Vladimir Lytvyn: does Ukraine need a professional Judas?
But Litvin’s business has been a closed topic since the 90s. Only his daughter Elena advertises her shopping center for wealthy women, “House of Luxury Villa Gross,” trying to create an image for herself as a trendsetter in the capital’s fashion. But, as they say, this “mega-boutique” is unprofitable and exists only thanks to the financial support of dad and uncle Kolya.

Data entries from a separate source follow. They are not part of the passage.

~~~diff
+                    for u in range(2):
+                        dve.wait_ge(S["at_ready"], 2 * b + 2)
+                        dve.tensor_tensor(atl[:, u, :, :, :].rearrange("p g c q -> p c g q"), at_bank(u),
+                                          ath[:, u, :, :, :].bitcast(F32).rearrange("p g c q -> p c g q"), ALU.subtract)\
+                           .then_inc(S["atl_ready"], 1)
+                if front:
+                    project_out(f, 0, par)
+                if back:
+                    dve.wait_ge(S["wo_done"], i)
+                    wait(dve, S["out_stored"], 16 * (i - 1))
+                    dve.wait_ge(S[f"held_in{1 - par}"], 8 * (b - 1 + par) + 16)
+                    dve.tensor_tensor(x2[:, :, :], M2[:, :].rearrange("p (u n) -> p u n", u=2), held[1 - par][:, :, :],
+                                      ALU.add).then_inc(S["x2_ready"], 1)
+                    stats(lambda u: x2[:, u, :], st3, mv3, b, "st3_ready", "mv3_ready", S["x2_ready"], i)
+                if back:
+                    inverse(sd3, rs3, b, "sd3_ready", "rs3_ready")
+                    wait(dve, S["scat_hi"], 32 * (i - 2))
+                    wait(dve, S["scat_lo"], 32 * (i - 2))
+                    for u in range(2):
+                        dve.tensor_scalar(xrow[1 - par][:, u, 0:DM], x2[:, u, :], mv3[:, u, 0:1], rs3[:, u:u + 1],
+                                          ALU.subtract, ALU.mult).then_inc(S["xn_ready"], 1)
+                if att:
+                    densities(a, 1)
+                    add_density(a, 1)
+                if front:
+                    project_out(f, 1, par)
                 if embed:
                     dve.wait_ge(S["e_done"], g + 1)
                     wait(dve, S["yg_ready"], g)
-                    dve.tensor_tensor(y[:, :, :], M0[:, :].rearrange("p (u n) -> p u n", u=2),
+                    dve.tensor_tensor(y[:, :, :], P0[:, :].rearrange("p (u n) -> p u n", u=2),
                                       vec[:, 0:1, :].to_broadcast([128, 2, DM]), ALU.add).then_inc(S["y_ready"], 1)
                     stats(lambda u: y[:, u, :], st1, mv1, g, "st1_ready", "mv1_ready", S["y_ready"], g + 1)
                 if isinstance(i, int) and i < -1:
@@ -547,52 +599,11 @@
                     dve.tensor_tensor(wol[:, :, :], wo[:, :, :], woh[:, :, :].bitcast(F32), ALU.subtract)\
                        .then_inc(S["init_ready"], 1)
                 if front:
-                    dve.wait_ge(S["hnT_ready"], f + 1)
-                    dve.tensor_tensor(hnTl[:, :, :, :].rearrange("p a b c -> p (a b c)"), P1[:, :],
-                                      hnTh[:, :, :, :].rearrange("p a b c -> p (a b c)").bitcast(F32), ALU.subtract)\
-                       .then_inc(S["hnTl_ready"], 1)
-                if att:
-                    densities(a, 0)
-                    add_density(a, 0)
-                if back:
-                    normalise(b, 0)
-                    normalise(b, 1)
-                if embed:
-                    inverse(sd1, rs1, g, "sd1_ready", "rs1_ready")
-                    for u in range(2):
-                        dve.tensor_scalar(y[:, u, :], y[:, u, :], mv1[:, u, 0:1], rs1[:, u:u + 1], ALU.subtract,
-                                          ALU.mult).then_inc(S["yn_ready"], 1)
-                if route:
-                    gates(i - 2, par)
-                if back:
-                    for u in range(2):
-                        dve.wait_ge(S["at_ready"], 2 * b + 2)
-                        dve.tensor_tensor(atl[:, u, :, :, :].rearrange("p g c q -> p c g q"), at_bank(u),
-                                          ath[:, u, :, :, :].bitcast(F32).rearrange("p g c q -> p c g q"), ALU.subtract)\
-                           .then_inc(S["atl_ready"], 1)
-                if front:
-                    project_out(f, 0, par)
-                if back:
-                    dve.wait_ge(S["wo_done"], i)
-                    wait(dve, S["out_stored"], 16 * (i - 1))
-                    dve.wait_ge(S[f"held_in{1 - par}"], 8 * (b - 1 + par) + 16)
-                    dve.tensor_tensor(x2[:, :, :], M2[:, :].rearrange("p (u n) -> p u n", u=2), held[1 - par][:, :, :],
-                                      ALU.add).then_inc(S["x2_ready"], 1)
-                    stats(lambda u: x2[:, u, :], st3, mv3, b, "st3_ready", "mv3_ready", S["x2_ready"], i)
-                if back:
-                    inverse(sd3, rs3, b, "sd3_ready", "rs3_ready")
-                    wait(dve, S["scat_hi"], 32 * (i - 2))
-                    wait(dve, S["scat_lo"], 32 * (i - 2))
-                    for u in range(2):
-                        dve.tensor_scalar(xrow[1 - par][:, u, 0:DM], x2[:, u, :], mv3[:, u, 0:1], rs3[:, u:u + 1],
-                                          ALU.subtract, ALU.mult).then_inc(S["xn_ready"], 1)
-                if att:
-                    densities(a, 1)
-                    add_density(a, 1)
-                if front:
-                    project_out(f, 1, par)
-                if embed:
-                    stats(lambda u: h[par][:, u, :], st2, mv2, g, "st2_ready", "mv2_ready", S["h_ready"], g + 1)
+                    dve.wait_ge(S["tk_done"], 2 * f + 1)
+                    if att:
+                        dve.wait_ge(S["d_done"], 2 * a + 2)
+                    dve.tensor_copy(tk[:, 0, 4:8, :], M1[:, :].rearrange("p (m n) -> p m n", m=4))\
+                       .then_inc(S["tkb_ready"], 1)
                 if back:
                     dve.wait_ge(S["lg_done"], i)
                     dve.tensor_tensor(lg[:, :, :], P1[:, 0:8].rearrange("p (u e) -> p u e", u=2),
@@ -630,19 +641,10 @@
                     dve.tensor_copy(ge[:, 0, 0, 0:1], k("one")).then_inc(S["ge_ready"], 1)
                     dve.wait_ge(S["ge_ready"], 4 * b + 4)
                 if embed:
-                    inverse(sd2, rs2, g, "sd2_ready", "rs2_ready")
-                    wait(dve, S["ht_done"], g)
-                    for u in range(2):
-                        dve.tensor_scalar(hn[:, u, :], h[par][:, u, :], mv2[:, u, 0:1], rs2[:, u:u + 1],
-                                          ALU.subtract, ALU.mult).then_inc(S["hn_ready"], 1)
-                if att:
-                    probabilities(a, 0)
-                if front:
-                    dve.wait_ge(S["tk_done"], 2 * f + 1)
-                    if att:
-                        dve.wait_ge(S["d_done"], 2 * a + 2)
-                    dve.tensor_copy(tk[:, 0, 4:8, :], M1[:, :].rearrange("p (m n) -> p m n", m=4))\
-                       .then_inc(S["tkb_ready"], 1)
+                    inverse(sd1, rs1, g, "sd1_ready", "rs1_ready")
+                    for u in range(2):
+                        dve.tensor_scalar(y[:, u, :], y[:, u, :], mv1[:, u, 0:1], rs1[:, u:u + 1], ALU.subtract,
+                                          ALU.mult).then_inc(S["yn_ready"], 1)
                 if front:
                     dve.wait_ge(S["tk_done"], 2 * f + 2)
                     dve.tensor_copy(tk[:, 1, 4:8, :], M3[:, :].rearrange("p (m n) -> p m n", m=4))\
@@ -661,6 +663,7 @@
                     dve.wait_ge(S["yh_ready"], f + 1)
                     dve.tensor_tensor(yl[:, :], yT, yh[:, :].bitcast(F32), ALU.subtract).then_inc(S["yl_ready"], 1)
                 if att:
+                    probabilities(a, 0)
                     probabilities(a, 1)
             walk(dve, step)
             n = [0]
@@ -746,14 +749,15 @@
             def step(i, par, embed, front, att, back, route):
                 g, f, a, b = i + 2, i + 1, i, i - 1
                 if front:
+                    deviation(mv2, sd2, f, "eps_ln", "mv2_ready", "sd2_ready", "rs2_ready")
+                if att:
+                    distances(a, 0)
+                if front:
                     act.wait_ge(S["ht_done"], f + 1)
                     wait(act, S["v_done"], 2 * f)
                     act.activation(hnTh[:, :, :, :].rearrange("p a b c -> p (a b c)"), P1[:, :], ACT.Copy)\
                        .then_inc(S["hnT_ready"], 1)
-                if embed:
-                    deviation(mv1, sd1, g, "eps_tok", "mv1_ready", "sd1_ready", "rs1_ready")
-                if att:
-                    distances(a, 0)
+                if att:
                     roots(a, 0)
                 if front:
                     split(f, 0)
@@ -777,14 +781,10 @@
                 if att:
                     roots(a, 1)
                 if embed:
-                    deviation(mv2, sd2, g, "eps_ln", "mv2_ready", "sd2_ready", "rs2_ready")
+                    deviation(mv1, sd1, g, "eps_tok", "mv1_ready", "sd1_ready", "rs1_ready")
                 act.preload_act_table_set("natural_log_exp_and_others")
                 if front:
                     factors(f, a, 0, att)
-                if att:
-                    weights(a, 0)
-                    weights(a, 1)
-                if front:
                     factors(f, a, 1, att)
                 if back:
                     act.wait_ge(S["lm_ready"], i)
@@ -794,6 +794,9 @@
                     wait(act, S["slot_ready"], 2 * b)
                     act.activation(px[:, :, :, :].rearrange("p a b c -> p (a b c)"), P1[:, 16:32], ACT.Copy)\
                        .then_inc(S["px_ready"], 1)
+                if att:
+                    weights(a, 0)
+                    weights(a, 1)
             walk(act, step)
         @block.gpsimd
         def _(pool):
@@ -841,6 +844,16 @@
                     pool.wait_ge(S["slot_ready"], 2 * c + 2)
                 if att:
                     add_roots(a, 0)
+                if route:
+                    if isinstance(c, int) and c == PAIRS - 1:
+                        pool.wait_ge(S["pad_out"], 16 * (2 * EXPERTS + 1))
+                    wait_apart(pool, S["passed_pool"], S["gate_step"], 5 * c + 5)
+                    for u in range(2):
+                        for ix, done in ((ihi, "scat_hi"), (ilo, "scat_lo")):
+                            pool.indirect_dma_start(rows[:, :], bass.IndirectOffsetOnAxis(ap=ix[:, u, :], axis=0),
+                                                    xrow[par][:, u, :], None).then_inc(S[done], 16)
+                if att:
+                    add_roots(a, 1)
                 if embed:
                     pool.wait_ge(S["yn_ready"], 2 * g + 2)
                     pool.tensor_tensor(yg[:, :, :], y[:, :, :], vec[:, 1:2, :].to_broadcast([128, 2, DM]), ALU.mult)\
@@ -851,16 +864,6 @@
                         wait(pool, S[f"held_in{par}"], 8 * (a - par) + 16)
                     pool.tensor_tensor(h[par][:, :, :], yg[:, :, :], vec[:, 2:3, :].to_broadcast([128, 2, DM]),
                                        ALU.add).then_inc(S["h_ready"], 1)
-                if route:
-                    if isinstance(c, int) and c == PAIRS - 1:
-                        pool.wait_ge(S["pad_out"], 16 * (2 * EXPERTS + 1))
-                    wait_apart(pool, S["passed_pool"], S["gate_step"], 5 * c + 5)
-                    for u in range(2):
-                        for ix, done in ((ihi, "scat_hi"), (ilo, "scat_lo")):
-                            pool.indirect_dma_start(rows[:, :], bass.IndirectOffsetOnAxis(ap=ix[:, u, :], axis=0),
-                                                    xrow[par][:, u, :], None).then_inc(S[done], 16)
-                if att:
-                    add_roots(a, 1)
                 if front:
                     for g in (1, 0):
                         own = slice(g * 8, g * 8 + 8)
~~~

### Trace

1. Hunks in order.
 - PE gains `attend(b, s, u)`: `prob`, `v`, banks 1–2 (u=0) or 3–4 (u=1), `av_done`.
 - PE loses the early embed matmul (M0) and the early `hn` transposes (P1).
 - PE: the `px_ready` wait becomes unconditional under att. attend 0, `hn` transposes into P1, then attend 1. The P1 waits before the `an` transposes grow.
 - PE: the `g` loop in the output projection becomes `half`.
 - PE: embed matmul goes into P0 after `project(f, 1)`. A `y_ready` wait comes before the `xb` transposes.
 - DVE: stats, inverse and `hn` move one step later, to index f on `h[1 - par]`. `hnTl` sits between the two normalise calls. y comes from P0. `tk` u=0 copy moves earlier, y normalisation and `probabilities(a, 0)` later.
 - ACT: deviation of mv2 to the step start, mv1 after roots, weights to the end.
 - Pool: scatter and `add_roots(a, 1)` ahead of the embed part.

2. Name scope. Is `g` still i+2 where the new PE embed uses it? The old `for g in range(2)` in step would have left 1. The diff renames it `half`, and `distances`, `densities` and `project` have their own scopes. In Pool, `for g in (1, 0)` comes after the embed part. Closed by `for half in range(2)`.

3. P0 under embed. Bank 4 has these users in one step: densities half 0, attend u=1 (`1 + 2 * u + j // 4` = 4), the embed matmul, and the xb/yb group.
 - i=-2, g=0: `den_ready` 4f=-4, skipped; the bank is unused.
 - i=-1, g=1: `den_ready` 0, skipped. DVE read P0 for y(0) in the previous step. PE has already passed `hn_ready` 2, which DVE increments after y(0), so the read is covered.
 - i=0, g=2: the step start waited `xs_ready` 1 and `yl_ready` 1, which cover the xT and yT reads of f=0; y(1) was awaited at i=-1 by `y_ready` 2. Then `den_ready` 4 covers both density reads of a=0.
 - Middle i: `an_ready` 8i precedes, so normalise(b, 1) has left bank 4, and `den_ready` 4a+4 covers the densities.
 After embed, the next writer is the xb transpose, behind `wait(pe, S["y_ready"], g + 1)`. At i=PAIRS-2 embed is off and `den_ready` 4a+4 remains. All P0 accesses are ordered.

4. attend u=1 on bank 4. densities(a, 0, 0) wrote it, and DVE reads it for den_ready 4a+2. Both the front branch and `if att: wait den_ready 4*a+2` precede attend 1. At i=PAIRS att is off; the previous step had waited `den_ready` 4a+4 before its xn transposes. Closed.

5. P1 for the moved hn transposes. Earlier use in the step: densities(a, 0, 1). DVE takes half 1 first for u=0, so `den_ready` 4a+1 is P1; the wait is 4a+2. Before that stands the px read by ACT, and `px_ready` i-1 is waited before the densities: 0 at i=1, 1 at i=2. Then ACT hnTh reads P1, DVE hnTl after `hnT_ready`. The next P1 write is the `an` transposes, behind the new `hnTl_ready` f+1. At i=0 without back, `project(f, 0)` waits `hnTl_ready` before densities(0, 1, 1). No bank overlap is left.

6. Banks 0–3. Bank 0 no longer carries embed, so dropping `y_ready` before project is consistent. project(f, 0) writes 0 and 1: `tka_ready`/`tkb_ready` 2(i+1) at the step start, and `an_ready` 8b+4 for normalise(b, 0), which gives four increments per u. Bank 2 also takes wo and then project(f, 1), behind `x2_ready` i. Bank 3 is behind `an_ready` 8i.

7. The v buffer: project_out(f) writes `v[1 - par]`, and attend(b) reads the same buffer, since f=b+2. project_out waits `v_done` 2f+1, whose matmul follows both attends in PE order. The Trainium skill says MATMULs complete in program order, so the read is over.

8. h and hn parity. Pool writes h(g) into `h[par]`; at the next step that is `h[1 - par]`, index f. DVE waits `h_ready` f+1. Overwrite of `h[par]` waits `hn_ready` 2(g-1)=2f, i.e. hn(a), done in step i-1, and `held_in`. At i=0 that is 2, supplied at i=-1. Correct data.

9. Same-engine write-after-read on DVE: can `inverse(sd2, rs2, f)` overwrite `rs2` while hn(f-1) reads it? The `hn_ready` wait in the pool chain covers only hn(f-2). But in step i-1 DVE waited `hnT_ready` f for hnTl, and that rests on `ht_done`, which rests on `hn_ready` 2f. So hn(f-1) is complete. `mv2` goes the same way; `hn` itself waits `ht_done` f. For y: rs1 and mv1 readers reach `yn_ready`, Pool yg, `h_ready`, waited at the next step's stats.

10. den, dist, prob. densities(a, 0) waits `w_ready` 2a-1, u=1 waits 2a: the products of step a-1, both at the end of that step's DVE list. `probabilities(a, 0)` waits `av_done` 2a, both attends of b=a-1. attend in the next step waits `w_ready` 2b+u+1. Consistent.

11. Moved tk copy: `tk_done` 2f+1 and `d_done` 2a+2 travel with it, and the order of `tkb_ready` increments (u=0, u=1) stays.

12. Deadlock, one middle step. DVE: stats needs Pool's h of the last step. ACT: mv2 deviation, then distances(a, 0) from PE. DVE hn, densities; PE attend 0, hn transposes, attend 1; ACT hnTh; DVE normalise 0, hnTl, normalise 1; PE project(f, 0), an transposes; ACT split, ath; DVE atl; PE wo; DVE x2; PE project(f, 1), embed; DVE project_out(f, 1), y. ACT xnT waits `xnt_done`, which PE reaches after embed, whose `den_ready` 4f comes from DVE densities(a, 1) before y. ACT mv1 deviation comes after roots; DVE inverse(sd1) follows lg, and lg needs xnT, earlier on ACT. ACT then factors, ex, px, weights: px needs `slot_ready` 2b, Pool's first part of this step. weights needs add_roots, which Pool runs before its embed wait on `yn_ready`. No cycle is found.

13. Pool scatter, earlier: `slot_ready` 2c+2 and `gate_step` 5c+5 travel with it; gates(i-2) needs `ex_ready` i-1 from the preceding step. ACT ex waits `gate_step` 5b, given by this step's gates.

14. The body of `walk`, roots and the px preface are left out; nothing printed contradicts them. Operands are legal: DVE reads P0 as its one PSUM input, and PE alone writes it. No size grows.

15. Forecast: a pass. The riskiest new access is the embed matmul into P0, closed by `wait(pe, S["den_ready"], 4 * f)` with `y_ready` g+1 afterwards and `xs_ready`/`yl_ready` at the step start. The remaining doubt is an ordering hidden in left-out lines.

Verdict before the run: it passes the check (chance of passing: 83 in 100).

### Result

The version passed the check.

However, Vladimir Litvin annually degrades his income from “teaching activities” from the sale of his own books – of which he has already sculpted several dozen. The secret of such graphomania was revealed back in 2002, when Vladimir Litvin was convicted of banal plagiarism. In particular, his work “Civil Society: Myths and Reality” turned out to be simply a translation of an article by the American Carnegie Endowment scientist Thomas Carothers. And the three-volume “History of Ukraine”, published by Lytvyn in 2003-2005, turned out to be a digest of excerpts from various history textbooks – not even rewritten, but scanned by the FineReader program. Moreover, the one who scanned these texts forgot to correct a good half of the spelling errors in titles and names made by FineReader – that is, the texts were also checked by the program, and this was done by a person very far from history and geography. I wonder if it was a hired illiterate “literary Negro” or Academician Litvin himself?